[EXTRACTED INFORMATION]

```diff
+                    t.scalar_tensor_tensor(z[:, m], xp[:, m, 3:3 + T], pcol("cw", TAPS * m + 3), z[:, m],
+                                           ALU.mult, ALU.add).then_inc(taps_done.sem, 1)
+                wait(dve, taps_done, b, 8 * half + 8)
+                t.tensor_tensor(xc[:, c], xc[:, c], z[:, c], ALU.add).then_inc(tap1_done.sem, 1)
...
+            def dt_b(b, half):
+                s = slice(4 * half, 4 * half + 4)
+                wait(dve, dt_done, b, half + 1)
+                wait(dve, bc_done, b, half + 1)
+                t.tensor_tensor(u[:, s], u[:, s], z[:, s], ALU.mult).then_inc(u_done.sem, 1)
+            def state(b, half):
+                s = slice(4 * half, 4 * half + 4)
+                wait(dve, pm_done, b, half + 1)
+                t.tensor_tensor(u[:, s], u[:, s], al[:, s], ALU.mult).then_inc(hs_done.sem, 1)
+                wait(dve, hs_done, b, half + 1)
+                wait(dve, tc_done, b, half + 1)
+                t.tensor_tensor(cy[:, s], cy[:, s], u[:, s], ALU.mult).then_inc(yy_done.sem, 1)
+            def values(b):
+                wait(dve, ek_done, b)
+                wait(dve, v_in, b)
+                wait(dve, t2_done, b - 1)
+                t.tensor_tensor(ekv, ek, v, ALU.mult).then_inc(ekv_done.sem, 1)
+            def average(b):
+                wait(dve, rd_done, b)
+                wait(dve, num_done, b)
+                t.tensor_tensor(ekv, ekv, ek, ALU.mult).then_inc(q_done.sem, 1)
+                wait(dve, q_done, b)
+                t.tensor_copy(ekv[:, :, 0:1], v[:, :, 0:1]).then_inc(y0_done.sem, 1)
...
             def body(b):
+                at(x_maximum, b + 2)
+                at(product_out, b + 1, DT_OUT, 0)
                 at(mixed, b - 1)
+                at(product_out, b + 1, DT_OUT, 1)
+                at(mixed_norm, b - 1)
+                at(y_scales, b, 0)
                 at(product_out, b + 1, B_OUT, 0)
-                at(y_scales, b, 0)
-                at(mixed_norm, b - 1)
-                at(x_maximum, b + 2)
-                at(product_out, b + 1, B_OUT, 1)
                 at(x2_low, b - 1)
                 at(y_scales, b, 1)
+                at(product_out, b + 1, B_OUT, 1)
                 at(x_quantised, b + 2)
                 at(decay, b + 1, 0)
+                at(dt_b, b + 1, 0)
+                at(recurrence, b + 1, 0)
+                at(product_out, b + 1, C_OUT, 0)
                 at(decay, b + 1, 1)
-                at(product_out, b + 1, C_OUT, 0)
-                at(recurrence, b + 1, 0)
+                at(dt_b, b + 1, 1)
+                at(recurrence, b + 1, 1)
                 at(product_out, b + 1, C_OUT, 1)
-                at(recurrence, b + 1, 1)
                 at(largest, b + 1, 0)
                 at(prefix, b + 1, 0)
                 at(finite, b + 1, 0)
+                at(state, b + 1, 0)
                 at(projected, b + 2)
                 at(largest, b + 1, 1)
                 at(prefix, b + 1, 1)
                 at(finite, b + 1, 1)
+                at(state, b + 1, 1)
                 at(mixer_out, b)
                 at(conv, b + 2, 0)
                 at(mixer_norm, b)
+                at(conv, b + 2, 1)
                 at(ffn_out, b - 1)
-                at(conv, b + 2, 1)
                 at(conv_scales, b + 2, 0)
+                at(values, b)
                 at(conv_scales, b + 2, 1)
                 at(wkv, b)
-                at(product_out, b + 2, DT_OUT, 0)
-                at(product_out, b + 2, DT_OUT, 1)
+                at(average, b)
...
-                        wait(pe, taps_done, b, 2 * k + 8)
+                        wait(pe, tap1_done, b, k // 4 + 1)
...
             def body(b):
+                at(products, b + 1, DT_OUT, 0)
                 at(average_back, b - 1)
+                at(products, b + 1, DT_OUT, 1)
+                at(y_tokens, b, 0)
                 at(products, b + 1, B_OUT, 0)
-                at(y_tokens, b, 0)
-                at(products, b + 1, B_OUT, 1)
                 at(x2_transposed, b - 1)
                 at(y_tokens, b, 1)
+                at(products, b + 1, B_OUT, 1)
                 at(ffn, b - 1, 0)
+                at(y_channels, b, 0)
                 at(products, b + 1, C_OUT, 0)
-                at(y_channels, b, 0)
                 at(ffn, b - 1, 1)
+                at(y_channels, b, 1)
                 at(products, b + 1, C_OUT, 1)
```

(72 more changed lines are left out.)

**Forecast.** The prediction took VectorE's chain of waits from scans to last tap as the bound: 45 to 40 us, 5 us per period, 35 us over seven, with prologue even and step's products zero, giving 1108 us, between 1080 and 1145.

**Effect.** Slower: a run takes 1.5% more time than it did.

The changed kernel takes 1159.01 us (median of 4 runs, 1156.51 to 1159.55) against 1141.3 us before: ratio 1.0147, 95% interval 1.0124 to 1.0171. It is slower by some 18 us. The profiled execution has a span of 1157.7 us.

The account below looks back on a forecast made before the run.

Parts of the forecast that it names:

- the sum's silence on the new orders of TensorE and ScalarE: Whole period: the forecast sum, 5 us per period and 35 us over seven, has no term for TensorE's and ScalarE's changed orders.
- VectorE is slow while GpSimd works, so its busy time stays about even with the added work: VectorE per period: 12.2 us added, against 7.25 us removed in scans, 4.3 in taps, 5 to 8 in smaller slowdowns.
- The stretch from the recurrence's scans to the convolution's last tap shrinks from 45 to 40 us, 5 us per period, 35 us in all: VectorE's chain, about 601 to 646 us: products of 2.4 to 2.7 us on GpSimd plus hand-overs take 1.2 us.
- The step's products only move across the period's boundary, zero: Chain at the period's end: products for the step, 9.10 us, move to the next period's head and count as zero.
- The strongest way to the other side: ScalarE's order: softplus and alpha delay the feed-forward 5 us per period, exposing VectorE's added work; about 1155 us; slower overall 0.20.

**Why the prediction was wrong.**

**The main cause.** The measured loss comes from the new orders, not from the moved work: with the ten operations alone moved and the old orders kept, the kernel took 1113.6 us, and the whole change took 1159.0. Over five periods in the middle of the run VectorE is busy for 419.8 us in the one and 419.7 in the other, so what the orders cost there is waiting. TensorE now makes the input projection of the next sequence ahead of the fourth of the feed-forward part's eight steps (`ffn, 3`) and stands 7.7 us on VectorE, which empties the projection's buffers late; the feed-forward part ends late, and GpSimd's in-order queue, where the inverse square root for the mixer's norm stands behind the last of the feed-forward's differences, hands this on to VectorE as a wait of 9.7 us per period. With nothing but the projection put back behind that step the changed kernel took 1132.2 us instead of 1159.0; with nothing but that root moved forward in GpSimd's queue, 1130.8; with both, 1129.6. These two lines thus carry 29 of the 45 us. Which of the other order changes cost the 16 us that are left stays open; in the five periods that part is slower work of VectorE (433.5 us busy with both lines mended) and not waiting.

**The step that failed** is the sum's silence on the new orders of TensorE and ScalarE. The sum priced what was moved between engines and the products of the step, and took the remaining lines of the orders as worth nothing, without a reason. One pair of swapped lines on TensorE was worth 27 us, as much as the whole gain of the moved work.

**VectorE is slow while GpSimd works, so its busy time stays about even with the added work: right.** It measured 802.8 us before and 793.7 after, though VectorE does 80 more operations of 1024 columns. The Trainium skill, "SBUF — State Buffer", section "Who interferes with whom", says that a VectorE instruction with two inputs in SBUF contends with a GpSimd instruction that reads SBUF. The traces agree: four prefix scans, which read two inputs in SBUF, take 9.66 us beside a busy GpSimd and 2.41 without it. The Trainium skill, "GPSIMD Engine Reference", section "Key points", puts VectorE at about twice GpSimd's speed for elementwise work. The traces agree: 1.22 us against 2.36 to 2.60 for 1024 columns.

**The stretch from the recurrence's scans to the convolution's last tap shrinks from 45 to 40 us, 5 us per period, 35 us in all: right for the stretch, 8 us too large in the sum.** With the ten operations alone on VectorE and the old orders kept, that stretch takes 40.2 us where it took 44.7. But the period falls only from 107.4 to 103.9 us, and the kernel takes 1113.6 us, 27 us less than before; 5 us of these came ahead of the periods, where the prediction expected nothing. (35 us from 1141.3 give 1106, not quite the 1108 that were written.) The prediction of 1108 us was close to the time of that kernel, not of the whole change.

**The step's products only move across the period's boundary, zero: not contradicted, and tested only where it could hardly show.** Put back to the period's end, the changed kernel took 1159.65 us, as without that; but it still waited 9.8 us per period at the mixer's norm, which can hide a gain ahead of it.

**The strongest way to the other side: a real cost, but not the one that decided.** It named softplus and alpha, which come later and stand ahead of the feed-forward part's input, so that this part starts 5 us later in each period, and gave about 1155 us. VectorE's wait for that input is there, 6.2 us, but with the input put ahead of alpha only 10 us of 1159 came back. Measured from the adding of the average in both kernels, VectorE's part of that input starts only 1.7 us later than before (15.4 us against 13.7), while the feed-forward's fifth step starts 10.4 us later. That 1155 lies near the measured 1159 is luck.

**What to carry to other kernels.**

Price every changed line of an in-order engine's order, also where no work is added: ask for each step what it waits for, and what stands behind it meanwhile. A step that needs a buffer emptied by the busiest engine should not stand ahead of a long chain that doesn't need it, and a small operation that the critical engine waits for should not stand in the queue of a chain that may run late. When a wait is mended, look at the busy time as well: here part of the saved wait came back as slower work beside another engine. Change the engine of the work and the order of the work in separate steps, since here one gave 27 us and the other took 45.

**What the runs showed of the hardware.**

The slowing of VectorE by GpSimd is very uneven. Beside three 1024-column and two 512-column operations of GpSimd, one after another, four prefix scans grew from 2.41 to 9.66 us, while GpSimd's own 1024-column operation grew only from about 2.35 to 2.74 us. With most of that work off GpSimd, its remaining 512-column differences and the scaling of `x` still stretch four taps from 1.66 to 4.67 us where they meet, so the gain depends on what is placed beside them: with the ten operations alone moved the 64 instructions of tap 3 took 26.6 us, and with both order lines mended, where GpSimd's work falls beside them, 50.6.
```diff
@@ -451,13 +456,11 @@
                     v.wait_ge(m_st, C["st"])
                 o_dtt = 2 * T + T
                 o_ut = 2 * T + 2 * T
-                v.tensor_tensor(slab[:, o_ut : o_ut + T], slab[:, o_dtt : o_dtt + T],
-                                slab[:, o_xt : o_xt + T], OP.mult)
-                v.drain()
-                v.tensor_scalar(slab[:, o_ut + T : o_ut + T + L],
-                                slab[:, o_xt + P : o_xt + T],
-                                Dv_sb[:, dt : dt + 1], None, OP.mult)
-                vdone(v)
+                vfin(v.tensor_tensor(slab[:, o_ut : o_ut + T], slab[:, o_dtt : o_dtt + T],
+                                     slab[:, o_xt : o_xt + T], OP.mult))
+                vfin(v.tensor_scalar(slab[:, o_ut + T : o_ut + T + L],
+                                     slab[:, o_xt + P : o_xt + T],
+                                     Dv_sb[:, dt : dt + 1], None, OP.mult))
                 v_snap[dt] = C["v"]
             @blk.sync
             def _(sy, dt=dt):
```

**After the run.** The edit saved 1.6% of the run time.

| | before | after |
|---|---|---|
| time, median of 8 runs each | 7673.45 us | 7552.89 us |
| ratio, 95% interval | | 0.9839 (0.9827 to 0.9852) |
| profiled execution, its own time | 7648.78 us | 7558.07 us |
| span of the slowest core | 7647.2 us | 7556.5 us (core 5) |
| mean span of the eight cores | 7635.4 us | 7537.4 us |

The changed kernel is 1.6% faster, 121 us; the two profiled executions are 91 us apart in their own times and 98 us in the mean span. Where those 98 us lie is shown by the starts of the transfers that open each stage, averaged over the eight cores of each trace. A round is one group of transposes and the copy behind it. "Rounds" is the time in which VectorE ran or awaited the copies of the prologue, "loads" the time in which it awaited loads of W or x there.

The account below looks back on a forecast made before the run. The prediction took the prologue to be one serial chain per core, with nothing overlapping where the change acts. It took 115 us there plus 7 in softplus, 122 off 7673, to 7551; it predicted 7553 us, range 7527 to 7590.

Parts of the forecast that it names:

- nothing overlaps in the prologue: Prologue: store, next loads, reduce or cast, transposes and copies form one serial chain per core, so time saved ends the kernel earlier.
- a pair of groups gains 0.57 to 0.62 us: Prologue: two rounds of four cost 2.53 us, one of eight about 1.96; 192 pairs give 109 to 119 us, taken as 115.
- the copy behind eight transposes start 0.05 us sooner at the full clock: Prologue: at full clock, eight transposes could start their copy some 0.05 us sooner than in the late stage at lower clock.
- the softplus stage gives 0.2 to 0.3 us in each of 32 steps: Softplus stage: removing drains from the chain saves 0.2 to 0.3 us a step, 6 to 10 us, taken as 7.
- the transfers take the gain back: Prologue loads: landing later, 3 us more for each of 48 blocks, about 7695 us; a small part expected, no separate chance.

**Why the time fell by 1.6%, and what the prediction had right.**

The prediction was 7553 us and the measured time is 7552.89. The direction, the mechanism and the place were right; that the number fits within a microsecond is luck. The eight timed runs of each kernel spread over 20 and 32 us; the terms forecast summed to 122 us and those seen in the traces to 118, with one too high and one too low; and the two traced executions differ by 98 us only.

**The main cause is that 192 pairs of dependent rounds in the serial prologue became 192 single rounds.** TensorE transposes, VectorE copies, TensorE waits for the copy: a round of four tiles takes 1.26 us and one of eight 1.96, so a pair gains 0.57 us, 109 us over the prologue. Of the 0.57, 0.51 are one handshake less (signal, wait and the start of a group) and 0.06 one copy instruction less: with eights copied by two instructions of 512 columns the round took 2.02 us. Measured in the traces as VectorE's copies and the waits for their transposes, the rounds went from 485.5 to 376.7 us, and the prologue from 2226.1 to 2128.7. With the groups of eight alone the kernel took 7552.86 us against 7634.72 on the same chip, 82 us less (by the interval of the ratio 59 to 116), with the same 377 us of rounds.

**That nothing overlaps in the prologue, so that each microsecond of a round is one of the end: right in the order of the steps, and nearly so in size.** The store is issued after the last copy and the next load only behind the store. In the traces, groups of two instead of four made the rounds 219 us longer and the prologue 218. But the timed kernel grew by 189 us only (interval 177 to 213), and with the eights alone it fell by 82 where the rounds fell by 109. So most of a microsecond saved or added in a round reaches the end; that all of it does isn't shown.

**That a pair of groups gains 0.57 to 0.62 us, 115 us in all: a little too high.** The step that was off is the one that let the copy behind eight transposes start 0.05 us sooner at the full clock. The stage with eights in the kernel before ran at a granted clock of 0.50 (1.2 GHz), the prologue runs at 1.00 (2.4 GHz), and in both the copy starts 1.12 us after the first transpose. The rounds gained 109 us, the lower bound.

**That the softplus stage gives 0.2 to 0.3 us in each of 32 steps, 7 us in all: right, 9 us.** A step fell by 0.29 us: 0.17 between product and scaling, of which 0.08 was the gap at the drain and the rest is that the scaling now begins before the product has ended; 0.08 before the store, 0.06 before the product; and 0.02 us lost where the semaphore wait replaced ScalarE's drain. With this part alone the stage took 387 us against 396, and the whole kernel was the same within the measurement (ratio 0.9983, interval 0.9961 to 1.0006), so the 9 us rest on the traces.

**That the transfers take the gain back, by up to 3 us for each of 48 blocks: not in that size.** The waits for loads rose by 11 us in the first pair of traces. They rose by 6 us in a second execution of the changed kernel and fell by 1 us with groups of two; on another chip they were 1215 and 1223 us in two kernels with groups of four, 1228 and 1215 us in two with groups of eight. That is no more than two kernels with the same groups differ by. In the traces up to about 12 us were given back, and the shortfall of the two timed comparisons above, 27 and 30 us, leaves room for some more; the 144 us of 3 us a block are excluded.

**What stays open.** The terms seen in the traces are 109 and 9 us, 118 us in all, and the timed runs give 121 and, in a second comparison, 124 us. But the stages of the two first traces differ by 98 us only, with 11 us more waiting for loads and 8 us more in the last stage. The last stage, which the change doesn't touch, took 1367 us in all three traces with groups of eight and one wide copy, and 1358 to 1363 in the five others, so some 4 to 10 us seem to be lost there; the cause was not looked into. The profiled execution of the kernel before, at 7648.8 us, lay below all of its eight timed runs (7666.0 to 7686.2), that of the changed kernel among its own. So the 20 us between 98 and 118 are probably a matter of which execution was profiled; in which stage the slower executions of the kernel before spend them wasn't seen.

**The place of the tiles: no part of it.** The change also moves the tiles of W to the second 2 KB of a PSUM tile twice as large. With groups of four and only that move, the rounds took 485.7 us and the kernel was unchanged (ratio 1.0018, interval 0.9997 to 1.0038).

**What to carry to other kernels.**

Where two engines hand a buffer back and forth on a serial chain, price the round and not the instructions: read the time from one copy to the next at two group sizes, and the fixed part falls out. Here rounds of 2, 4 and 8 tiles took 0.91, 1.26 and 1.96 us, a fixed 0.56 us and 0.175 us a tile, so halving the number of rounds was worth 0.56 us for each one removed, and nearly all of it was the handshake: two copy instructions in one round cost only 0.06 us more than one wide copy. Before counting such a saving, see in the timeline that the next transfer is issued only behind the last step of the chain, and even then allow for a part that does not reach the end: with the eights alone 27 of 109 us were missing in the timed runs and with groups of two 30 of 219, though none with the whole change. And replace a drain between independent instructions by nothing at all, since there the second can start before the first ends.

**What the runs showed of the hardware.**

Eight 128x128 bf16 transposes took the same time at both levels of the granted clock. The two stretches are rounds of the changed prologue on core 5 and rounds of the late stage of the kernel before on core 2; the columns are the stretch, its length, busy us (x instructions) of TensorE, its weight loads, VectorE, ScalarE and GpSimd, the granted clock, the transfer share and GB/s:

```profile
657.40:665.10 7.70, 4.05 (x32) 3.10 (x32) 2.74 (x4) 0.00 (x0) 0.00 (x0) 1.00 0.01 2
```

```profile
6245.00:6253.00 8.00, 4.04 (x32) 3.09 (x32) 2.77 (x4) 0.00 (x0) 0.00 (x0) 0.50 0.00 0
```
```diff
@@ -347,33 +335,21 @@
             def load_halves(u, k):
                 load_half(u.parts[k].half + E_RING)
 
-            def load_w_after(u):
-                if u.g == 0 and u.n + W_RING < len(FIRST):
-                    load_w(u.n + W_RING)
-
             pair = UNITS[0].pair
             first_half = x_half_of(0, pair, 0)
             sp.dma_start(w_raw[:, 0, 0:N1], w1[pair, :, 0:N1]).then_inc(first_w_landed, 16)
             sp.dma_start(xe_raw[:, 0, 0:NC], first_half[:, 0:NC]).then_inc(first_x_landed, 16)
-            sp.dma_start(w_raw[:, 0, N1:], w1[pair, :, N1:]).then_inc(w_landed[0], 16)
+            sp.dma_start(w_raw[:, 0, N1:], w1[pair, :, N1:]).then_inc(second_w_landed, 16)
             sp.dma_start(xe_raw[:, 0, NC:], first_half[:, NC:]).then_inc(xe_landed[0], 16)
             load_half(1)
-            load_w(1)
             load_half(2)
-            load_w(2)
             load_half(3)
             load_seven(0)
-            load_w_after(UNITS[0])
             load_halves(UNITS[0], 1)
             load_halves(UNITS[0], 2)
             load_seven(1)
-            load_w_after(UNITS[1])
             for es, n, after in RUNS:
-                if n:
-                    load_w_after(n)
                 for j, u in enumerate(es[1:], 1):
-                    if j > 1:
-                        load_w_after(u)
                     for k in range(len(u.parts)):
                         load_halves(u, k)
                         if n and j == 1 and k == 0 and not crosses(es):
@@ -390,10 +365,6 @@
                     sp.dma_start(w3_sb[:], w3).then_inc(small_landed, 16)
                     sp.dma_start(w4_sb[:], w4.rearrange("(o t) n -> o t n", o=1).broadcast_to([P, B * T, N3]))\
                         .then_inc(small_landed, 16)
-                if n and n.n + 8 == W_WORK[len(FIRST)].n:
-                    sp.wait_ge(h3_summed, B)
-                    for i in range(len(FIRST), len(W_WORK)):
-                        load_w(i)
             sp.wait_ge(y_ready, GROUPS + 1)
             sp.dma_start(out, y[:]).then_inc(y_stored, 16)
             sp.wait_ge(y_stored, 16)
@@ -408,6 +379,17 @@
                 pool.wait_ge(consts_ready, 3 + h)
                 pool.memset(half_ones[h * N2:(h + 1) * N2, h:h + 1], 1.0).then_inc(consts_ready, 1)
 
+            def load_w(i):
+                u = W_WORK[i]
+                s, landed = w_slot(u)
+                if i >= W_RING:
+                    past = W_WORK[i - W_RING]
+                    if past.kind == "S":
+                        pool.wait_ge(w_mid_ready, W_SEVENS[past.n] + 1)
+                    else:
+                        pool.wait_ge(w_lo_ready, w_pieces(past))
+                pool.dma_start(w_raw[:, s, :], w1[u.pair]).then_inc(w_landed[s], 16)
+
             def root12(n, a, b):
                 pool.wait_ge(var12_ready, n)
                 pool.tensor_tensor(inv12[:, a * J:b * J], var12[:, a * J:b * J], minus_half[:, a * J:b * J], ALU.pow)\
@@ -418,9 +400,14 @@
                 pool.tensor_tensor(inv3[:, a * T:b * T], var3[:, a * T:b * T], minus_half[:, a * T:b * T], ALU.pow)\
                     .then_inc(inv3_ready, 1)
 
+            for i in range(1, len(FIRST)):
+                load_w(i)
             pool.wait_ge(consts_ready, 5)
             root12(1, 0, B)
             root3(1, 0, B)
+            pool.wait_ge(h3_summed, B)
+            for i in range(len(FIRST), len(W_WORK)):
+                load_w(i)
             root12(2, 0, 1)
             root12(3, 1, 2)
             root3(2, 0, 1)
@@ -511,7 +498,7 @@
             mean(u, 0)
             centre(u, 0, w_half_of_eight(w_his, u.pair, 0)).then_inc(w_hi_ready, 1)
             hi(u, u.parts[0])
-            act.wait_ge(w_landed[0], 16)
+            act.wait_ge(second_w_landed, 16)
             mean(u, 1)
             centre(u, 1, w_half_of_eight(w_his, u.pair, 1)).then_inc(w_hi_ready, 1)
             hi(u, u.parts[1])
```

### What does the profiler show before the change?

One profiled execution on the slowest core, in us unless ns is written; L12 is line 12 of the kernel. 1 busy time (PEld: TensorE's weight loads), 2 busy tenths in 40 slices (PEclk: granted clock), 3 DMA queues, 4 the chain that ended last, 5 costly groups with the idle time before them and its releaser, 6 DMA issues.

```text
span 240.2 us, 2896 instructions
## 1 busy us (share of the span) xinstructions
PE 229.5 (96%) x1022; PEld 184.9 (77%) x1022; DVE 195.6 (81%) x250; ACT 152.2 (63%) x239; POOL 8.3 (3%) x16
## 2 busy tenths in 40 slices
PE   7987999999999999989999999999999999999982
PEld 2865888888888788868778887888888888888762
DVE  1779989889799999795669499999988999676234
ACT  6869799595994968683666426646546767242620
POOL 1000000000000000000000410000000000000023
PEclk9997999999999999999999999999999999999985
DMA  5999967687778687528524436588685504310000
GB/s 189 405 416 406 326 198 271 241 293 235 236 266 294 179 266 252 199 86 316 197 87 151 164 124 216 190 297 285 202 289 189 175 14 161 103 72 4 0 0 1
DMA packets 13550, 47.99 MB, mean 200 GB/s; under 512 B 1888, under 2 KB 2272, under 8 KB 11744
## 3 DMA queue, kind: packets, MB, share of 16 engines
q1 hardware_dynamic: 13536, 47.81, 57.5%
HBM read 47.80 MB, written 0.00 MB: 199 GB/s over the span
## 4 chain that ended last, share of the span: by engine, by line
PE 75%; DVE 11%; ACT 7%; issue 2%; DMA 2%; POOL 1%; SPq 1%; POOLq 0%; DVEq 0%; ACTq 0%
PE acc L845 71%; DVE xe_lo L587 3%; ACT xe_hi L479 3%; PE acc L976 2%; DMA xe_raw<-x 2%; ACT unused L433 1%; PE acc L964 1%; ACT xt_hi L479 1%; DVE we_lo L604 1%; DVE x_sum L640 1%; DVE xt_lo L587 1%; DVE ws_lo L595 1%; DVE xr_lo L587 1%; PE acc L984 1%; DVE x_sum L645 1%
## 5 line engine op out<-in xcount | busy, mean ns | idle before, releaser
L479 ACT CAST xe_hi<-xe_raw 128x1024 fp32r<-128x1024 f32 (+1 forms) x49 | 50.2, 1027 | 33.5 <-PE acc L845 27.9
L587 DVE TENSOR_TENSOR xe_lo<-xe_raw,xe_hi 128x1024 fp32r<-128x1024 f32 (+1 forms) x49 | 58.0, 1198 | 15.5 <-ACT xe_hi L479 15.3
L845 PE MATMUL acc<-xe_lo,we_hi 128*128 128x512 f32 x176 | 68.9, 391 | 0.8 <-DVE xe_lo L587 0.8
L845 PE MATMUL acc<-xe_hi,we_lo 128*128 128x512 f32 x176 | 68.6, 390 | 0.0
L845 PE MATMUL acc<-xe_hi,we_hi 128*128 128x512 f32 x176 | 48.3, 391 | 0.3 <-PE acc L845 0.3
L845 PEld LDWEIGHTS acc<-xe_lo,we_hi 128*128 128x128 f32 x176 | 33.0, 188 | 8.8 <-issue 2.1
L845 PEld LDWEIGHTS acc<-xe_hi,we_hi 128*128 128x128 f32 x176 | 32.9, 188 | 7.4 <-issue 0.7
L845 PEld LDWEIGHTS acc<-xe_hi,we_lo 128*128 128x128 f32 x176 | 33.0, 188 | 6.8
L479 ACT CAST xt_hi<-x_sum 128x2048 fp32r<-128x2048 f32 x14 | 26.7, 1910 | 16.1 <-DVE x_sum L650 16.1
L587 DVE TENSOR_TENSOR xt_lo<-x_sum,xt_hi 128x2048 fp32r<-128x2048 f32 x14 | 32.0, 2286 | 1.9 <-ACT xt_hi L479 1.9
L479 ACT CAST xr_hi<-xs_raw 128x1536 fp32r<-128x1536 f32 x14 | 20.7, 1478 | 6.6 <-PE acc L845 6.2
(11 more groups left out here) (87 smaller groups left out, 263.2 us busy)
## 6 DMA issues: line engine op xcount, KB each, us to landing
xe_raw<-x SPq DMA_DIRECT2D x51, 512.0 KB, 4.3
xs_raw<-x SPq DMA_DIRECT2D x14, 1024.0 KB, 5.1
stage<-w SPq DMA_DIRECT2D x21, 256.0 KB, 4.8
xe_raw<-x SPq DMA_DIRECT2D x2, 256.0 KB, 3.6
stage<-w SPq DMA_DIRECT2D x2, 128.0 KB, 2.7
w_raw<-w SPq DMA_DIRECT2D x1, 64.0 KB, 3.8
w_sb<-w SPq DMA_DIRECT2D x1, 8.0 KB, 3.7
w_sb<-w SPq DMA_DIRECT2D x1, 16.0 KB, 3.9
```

[/EXTRACTED INFORMATION]

PROBLEM REQUIREMENTS
All lines in the listing above from the line containing "the run time." to the line containing "7537.4 us |", inclusive, should be retyped exactly; no other lines should appear.

YOUR SOLUTION
**After the run.** The edit saved 1.6% of the run time.

| | before | after |
|---|---|---|
| time, median of 8 runs each | 7673.45 us | 7552.89 us |
| ratio, 95% interval | | 0.9839 (0.9827 to 0.9852) |
| profiled execution, its own time | 7648.78 us | 7558.07 us |
| span of the slowest core | 7647.2 us | 7556.5 us (core 5) |
| mean span of the eight cores | 7635.4 us | 7537.4 us |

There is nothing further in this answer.